### Provided records:
----------------
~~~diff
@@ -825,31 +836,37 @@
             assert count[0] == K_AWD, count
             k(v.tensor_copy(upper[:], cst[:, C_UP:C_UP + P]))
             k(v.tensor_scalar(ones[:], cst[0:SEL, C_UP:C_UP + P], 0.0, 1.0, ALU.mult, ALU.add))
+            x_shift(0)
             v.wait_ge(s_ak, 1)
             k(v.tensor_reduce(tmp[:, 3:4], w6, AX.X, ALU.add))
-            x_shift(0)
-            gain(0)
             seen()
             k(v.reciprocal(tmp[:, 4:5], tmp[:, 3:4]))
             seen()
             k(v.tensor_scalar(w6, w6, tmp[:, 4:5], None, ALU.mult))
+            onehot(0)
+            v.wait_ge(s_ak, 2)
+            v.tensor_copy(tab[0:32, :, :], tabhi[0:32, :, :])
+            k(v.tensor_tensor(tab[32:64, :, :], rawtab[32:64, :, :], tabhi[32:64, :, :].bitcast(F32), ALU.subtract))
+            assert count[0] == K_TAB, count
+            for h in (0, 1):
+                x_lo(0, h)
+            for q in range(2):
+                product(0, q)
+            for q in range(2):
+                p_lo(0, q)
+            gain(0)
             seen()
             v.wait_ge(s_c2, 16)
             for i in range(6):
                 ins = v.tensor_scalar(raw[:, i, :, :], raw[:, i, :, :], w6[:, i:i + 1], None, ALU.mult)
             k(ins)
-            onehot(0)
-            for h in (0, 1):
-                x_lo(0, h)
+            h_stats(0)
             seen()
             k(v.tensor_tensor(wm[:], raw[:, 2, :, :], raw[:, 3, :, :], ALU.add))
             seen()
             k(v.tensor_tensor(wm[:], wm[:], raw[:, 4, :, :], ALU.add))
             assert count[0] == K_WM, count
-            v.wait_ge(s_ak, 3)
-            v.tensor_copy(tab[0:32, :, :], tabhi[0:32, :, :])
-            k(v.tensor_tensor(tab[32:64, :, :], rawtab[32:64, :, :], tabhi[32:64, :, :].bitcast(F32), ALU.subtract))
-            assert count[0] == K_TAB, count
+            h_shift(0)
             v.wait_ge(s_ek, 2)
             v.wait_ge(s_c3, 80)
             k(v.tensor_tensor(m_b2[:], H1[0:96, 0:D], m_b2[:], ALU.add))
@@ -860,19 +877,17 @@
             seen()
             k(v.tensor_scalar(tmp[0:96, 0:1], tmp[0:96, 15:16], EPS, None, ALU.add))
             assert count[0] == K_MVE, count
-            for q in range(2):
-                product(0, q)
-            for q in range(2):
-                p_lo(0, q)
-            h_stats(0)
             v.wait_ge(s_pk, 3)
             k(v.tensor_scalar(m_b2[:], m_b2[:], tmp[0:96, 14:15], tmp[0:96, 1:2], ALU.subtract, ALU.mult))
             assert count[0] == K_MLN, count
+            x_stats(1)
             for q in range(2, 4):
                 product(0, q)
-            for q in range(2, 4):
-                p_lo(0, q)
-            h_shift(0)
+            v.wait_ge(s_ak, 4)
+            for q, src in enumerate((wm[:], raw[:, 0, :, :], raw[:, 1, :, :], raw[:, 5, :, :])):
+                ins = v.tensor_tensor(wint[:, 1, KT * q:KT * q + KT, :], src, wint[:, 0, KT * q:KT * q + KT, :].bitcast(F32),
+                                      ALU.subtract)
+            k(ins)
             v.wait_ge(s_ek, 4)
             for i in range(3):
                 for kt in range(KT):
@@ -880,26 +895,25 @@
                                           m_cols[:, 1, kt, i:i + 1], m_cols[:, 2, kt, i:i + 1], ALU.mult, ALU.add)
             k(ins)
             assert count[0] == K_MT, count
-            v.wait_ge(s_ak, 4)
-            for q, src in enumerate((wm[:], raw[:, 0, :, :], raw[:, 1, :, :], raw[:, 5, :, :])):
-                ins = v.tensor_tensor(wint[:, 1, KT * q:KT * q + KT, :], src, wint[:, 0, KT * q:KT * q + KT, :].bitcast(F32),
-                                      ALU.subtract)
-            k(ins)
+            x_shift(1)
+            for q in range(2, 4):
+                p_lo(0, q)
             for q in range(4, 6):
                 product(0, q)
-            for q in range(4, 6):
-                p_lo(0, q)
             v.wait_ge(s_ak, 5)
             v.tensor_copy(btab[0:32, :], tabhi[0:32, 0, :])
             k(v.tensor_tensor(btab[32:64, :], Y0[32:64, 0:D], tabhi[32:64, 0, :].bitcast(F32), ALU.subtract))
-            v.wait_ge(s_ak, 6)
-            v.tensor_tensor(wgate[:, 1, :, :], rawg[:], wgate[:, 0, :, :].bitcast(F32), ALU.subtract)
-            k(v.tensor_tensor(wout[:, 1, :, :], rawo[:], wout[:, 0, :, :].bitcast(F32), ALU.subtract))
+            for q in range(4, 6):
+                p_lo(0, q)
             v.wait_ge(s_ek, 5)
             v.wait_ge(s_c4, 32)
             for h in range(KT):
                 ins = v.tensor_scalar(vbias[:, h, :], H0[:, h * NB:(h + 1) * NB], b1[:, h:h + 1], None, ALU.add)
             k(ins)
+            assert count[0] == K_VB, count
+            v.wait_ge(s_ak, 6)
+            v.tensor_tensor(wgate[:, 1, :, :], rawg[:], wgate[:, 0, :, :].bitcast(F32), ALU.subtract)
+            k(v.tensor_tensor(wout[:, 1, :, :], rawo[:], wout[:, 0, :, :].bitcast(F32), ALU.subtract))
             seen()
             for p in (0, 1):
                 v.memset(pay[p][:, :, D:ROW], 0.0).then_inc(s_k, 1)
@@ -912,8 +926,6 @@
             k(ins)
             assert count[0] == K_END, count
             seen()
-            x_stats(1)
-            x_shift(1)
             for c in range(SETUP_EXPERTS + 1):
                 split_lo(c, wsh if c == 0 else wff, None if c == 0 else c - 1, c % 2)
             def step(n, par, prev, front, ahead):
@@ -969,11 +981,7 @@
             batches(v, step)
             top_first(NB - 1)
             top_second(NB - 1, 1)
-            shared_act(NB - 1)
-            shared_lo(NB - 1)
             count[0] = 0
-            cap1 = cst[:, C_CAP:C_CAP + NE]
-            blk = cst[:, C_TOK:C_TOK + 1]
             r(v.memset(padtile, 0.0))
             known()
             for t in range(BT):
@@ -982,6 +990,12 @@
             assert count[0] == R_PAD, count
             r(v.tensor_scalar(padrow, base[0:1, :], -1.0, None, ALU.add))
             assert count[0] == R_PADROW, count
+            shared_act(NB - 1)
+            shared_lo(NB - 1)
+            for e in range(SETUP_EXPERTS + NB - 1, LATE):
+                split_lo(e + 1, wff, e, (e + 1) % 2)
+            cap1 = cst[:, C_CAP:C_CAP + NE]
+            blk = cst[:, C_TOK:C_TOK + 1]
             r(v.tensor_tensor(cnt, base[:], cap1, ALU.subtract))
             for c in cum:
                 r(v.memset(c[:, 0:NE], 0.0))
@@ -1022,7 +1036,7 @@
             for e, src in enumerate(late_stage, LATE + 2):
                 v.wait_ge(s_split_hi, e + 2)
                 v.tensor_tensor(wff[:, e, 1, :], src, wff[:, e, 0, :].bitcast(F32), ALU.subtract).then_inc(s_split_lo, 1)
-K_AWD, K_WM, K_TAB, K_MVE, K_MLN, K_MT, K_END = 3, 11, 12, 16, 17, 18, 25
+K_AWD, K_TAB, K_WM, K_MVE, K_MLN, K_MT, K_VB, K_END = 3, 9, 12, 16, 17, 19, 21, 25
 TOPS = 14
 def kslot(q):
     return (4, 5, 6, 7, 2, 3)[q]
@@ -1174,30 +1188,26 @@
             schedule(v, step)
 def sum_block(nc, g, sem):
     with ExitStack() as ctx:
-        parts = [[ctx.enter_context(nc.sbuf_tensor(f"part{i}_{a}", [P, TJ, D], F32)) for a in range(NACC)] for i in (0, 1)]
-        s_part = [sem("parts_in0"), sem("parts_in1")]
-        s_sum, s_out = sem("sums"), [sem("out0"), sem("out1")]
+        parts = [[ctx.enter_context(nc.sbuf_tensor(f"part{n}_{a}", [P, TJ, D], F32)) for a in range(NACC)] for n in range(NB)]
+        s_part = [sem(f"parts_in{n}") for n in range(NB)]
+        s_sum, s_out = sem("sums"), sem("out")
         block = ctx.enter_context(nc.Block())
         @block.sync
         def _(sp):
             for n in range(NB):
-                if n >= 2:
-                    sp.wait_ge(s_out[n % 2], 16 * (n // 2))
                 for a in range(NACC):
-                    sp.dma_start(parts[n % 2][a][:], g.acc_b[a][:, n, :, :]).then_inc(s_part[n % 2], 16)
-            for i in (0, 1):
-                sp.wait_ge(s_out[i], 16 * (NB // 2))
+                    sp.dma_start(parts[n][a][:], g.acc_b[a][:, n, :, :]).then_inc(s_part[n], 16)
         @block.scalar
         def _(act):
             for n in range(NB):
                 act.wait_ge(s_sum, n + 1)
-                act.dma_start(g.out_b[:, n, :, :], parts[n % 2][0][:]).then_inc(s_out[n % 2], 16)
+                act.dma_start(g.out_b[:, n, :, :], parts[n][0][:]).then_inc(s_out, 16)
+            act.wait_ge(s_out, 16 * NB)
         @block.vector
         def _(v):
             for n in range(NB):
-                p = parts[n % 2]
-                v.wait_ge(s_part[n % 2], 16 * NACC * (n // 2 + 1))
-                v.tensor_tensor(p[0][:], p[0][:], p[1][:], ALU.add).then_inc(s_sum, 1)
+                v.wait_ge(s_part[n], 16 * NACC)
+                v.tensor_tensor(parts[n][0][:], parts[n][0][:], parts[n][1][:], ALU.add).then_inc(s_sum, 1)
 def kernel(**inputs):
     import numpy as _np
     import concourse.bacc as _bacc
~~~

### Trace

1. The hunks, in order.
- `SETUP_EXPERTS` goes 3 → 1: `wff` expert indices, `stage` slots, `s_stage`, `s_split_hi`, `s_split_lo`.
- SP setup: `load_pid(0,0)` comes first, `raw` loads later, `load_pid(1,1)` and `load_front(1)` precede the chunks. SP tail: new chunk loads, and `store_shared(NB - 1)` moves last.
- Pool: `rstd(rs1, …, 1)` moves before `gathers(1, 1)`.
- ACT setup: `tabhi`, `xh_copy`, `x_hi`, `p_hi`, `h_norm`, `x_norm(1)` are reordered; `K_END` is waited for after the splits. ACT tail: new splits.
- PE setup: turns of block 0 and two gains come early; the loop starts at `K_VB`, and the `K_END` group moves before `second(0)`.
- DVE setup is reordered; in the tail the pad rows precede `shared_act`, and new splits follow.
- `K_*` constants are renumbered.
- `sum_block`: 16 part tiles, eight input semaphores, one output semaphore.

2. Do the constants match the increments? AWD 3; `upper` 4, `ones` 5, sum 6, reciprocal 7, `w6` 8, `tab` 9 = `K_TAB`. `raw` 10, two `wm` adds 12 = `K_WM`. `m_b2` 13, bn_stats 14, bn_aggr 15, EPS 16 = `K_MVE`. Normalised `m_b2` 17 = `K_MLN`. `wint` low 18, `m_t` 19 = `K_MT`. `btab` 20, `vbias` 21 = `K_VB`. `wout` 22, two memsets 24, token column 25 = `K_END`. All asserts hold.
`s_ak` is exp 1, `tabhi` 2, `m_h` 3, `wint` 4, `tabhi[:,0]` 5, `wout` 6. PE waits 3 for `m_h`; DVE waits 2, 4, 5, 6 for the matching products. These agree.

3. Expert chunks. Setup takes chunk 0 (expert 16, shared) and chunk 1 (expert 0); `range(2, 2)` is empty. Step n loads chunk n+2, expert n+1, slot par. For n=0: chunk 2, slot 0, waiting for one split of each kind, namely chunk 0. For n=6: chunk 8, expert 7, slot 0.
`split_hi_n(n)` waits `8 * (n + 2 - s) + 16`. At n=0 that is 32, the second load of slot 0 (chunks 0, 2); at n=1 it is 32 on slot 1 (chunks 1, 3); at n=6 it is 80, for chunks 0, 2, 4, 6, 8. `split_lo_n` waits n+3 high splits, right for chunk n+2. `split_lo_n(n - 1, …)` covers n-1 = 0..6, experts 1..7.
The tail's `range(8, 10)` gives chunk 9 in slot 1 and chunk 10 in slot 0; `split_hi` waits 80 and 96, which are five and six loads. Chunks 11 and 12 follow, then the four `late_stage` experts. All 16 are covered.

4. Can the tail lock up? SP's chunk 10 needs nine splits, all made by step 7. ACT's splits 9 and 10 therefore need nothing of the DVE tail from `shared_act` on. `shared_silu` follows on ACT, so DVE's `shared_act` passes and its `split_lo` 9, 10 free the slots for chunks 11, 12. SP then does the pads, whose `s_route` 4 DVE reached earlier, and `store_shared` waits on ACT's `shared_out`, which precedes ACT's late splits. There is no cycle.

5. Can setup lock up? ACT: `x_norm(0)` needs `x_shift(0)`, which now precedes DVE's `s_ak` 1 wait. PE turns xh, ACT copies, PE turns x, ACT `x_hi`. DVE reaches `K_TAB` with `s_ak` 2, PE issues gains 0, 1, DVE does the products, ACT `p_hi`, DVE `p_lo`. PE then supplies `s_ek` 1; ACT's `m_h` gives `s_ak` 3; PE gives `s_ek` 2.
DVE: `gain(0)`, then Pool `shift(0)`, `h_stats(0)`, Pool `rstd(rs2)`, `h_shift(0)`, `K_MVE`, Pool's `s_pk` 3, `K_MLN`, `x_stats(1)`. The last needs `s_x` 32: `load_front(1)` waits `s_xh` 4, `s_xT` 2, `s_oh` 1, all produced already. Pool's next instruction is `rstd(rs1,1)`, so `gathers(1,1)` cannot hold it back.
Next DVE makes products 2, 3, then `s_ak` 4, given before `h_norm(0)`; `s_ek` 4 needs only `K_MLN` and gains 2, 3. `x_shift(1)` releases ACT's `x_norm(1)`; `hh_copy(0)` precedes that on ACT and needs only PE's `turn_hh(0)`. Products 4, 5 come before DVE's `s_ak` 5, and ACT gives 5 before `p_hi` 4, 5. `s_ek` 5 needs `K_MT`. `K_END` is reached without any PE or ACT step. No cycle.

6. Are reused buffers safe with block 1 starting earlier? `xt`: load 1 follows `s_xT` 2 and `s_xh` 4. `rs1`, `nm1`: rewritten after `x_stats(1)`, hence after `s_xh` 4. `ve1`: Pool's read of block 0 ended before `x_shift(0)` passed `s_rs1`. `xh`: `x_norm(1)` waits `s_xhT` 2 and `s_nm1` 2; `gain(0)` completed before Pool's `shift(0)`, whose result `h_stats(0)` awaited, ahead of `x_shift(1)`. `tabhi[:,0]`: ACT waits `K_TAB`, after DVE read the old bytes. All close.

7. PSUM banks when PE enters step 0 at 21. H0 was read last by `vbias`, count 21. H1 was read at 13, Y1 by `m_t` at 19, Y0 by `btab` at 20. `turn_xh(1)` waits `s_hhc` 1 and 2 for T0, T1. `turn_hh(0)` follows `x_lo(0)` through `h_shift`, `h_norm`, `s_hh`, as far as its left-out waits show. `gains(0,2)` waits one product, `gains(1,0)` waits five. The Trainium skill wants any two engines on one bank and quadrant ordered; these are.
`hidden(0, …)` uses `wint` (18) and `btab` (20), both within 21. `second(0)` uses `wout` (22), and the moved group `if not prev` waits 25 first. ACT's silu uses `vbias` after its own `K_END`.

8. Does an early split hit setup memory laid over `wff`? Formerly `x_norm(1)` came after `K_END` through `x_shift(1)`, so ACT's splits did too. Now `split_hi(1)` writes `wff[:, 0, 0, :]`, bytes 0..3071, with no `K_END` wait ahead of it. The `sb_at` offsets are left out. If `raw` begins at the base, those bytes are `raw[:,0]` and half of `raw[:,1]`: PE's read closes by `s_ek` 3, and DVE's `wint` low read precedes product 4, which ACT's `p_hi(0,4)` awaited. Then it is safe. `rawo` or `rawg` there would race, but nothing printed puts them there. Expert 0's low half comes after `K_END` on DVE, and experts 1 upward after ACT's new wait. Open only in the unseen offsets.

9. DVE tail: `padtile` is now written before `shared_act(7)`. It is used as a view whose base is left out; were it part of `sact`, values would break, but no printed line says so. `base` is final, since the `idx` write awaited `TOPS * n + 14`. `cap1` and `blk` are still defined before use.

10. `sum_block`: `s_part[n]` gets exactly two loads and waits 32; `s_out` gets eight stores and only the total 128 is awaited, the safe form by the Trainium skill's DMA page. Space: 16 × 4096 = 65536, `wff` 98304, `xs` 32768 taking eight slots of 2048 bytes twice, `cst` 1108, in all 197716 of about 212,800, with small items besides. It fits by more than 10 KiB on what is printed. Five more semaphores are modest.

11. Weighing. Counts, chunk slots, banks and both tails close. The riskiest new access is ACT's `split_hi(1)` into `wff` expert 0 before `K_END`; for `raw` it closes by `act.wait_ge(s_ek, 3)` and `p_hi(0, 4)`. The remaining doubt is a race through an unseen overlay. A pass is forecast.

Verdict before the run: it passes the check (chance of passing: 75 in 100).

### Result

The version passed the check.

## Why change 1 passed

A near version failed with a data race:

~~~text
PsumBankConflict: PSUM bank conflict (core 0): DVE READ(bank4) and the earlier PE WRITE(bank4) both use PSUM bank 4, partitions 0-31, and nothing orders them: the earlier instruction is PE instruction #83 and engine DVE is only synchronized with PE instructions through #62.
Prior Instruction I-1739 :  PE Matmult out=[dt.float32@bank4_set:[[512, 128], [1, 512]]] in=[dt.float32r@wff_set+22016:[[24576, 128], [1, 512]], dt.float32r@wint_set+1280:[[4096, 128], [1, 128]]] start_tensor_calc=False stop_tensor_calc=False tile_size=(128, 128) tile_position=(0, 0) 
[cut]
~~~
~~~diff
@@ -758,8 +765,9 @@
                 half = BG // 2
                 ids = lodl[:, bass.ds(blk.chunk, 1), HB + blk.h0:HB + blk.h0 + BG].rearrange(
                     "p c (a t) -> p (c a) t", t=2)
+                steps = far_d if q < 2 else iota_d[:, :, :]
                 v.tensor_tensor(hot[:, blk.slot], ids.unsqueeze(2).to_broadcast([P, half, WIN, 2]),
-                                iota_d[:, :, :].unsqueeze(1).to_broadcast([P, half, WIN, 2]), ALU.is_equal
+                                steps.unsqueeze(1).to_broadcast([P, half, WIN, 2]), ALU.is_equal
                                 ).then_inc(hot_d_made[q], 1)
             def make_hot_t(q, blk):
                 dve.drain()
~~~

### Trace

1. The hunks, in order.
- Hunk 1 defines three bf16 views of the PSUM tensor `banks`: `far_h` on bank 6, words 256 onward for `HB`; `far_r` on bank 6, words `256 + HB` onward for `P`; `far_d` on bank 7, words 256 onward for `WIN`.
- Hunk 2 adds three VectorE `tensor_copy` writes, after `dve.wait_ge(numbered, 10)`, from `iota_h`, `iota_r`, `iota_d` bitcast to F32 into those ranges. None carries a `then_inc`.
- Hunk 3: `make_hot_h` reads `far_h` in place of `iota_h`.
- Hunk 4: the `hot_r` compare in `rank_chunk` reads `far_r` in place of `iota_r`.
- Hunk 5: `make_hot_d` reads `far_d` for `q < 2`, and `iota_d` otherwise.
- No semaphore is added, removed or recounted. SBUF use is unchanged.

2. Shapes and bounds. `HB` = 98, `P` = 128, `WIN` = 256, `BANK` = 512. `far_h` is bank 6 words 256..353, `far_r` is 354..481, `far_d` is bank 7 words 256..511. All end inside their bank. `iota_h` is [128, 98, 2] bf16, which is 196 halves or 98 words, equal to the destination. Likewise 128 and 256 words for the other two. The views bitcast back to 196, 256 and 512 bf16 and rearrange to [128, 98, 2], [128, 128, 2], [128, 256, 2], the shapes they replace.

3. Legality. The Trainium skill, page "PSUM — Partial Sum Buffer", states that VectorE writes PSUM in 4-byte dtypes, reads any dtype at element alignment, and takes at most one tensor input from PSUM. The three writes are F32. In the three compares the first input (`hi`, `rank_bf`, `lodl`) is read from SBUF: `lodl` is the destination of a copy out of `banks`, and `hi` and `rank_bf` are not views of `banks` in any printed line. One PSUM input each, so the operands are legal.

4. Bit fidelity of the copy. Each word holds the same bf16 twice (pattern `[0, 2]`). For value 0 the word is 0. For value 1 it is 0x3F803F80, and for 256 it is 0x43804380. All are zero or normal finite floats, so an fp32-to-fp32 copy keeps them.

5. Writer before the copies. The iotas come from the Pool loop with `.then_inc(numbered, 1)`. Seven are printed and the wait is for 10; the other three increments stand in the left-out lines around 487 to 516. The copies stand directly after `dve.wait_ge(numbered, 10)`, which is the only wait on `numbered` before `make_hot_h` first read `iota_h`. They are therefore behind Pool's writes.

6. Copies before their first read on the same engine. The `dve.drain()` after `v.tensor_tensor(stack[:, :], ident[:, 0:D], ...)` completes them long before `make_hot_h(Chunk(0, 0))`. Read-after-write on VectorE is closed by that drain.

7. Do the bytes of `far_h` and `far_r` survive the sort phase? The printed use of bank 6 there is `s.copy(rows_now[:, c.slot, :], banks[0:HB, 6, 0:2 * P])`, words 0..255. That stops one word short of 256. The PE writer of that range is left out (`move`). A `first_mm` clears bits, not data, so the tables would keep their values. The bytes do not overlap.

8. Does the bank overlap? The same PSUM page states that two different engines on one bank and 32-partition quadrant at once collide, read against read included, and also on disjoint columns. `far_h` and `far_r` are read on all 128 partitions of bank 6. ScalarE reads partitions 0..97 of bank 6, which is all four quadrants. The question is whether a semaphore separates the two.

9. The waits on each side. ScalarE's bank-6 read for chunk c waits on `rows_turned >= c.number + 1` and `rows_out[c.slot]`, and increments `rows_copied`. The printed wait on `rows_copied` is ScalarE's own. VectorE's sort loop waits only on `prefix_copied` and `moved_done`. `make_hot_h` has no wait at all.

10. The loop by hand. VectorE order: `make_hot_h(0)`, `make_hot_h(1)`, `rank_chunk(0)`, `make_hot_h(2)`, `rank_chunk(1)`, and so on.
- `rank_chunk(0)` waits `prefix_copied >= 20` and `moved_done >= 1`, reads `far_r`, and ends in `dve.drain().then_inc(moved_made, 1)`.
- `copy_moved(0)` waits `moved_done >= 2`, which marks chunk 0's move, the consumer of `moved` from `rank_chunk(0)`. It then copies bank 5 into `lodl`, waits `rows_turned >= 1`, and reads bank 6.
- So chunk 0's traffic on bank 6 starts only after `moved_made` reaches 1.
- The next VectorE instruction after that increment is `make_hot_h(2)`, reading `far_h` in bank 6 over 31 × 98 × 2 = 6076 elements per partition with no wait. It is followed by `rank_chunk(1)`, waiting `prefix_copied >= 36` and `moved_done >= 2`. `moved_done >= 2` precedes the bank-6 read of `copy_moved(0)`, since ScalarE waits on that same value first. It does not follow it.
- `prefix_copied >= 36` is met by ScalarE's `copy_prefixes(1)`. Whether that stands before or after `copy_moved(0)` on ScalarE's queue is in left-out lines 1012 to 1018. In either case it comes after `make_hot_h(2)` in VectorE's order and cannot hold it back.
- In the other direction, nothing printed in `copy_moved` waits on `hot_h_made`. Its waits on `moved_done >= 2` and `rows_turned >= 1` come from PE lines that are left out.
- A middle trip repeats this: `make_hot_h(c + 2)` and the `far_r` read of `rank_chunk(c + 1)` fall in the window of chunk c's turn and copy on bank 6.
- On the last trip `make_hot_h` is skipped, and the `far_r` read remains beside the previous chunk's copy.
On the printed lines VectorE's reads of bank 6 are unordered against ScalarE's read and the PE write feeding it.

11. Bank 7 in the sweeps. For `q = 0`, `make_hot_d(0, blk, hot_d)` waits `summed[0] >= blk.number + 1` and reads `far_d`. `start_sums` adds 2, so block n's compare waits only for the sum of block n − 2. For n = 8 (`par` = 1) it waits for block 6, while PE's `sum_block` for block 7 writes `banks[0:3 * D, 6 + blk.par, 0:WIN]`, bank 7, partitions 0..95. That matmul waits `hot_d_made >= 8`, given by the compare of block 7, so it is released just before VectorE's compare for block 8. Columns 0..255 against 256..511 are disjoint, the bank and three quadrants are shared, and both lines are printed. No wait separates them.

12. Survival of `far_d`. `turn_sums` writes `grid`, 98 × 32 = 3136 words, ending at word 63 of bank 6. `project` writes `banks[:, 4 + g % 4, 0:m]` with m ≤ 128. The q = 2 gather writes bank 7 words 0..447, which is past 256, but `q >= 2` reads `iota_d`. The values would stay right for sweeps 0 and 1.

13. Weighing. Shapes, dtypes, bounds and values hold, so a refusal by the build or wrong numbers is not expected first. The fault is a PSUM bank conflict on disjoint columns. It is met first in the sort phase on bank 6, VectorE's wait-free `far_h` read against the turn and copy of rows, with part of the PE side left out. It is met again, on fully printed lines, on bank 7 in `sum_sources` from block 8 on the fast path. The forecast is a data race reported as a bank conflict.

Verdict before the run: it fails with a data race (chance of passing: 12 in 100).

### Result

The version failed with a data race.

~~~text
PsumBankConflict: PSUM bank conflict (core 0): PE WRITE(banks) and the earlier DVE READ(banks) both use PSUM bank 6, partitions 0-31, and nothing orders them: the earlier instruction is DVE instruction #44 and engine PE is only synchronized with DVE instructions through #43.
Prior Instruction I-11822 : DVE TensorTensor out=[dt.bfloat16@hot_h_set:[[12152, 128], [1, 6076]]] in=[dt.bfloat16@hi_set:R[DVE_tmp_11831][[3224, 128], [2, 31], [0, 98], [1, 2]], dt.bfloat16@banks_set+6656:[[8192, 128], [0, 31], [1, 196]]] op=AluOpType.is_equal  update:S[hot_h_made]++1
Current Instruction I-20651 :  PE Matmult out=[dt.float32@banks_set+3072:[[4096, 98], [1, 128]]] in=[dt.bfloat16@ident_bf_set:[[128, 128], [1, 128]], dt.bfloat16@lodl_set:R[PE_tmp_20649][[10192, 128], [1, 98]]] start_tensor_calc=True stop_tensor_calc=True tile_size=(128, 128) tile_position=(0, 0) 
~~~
----------------
### Problem:
Extract, exactly, the lines above that begin at the line containing "PsumBankConflict: PSUM bank conflict (core 0): PE" and end at the final line of the records; add no other text.

### Result of this exercise:
PsumBankConflict: PSUM bank conflict (core 0): PE WRITE(banks) and the earlier DVE READ(banks) both use PSUM bank 6, partitions 0-31, and nothing orders them: the earlier instruction is DVE instruction #44 and engine PE is only synchronized with DVE instructions through #43.
Prior Instruction I-11822 : DVE TensorTensor out=[dt.bfloat16@hot_h_set:[[12152, 128], [1, 6076]]] in=[dt.bfloat16@hi_set:R[DVE_tmp_11831][[3224, 128], [2, 31], [0, 98], [1, 2]], dt.bfloat16@banks_set+6656:[[8192, 128], [0, 31], [1, 196]]] op=AluOpType.is_equal  update:S[hot_h_made]++1
Current Instruction I-20651 :  PE Matmult out=[dt.float32@banks_set+3072:[[4096, 98], [1, 128]]] in=[dt.bfloat16@ident_bf_set:[[128, 128], [1, 128]], dt.bfloat16@lodl_set:R[PE_tmp_20649][[10192, 128], [1, 98]]] start_tensor_calc=True stop_tensor_calc=True tile_size=(128, 128) tile_position=(0, 0) 
~~~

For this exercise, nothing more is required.